Over the course of the war, some 90,000 Michigan men (about 23 percent of the 1860 male population of the state) served in the Union forces. This figure includes some 1,600 black soldiers. Michigan raised a total of 30 infantry regiments, the 102nd United States Colored Infantry Regiment, formally the 1st Michigan Colored Infantry Regiment, eleven cavalry regiments, three companies in the 2nd Missouri Cavalry Regiment, also known as Merrill’s Horse, one light artillery regiment, two light batteries, the 1st Michigan Sharpshooters Regiment, three other companies of sharpshooters, as well as three companies in the 1st United States Sharpshooters, one in the 2nd United States Sharpshooters, one in the 66th Illinois Infantry Regiment also known as the Western Sharpshooters, an independent sharpshooter battalion, and the 1st Michigan Engineers. According to Frederick H. Dyer, a total of 14,753 officers and men from Michigan died during the war, but a "Roll of Honor" prepared upon order of the Michigan Legislature in 1869 contains 14,855 names.

Among the more celebrated units was the 24th Michigan Volunteer Infantry, which, as a part of the famed Iron Brigade, suffered considerable losses at the Battle of Gettysburg while defending McPherson's Ridge. George Armstrong Custer's "Michigan Wolverine" Cavalry effectively battled J.E.B. Stuart at Gettysburg on the East Cavalry Field.

Several Union generals hailed from Michigan, including: Custer, Elon J. Farnsworth, Byron Root Pierce, Orlando Metcalfe Poe, Israel Bush Richardson, and Orlando B. Willcox. In a letter to his wife, one Union soldier from Michigan detailed his motivations for fighting for the U.S. in the war, before dying in 1864:

The more I learn of the cursed institution of slavery, the more I feel willing to endure, for its final destruction ... After this war is over, this whole country will undergo a change for the better ... Abolishing slavery will dignify labor; that fact of itself will revolutionize everything ... Let Christians use all their influence to have justice done to the black man.

==Casualties==

Ah! yes, many a hand that vigorously grasped these Flagstaffs and led the van, now lies crumbling in the grave; and not color-bearers alone, but nearly 15,000 others who fought beside them—the flower of Michigan—return not to receive your thanks and the plaudits of their grateful countrymen.
— General O. B. Willcox, Presentation of Civil War Flags
to the State, July 4, 1866

14,753 Michigan soldiers died in service, roughly one of every six who served.
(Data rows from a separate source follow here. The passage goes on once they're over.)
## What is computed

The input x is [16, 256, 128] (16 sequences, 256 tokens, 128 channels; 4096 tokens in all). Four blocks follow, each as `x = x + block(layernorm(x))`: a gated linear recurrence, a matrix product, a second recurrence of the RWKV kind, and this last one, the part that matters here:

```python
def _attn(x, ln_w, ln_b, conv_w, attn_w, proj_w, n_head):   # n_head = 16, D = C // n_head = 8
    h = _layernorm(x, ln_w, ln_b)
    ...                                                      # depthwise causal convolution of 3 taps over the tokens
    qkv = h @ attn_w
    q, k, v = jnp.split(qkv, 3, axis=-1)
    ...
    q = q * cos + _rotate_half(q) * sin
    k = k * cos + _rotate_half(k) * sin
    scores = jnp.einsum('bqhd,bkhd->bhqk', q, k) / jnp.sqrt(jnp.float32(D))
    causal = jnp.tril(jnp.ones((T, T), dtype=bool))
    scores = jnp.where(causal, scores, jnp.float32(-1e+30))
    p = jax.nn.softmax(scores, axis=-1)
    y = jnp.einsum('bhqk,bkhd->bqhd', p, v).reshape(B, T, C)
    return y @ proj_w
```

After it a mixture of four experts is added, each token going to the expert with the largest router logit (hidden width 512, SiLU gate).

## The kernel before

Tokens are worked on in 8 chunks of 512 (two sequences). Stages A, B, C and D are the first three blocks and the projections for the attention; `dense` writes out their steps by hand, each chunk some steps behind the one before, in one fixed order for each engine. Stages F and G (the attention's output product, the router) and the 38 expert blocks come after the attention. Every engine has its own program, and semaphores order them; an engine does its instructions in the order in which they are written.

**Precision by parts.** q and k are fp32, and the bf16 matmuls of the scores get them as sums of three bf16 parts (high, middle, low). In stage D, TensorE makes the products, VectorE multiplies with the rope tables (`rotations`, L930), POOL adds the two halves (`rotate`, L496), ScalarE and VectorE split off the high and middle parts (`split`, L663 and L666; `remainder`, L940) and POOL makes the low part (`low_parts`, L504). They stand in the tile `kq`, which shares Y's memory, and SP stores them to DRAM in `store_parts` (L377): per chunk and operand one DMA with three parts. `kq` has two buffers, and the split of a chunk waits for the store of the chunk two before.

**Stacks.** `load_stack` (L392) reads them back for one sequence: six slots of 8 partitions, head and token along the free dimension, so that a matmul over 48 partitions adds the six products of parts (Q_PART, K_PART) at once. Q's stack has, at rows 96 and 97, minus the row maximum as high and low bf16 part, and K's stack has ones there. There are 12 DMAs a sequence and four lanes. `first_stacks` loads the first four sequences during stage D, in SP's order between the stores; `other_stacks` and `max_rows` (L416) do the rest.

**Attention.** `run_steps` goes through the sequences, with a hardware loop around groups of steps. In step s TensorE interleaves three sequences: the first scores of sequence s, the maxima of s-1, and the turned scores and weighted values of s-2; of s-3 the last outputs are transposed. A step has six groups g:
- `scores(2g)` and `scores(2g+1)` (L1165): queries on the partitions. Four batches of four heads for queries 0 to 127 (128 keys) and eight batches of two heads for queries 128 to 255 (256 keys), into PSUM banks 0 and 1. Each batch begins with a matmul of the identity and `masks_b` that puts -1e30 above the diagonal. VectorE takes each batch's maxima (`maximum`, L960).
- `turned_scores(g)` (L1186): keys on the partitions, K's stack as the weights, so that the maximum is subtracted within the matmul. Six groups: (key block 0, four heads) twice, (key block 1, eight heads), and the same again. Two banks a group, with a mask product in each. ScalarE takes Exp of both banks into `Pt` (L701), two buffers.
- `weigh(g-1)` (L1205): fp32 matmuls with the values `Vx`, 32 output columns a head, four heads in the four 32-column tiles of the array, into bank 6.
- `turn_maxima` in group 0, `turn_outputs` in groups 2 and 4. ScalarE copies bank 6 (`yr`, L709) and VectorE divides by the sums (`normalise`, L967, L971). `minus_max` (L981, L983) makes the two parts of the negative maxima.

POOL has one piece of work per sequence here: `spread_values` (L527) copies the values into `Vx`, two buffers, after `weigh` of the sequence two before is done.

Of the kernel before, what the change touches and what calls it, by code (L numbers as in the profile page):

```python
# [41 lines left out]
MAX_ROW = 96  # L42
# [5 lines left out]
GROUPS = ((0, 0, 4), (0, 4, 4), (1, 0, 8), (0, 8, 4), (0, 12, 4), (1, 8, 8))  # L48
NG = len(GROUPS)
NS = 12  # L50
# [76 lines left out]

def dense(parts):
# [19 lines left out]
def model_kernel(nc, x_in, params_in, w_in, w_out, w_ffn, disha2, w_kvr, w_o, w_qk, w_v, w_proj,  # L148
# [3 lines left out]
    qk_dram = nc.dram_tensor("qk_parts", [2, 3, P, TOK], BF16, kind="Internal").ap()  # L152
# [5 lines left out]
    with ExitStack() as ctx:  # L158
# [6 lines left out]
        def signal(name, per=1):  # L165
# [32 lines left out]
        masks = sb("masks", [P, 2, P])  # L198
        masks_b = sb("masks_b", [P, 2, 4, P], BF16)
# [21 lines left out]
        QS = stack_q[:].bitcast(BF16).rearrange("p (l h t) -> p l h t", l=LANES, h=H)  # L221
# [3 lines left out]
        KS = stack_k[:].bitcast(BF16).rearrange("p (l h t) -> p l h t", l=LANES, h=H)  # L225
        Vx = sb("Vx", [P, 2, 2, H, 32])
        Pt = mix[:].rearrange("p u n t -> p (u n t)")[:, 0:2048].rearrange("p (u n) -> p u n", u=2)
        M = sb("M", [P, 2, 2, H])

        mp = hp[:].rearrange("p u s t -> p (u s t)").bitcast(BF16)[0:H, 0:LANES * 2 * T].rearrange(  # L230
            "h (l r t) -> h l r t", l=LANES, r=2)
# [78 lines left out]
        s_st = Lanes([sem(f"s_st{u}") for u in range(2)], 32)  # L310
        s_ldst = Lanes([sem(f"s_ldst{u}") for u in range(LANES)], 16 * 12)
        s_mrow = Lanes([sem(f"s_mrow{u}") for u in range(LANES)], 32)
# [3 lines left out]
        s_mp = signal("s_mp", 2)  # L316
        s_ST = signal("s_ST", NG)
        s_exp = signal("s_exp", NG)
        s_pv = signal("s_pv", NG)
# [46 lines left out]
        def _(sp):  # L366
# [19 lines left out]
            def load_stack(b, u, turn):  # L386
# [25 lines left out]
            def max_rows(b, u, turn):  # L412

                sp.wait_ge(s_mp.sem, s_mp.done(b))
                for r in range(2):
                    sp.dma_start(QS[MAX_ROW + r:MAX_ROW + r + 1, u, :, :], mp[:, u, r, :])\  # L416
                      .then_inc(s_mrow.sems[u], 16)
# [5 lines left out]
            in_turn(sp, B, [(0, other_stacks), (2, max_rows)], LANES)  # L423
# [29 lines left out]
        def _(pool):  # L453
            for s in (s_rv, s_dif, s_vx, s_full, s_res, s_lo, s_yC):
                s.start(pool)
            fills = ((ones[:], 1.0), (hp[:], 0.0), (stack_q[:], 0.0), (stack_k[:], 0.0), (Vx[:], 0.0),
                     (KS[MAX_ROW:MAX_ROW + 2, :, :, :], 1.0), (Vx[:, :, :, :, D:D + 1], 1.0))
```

A total of 4,448 of these deaths were combat deaths while the rest, over 10,000, were from disease, a constant fear in crowded army camps with poor food, sanitation and exposure issues and pre-modern medicine. Michigan suffered the sixth-highest losses among the Union states (the non-state U.S. Colored Troops losses also exceeded Michigan's).

==Homefront==

Michigan actively participated in the American Civil War sending thousands of volunteers. A study of the cities of Grand Rapids and Niles shows an overwhelming surge of nationalism in 1861, whipping up enthusiasm for the war in all segments of society, and all political, religious, ethnic, and occupational groups. However, by 1862 the casualties were mounting and the war was increasingly focused on freeing the slaves in addition to preserving the Union. Copperhead Democrats called the war a failure, and although it was attempted to make support for the war more and more a partisan Republican effort, the election of 1864 showed support for the Federal cause remained strong. Michigan voters overwhelmingly supported the Union: 79,149 (53.60%) to 68,513 (46.40%).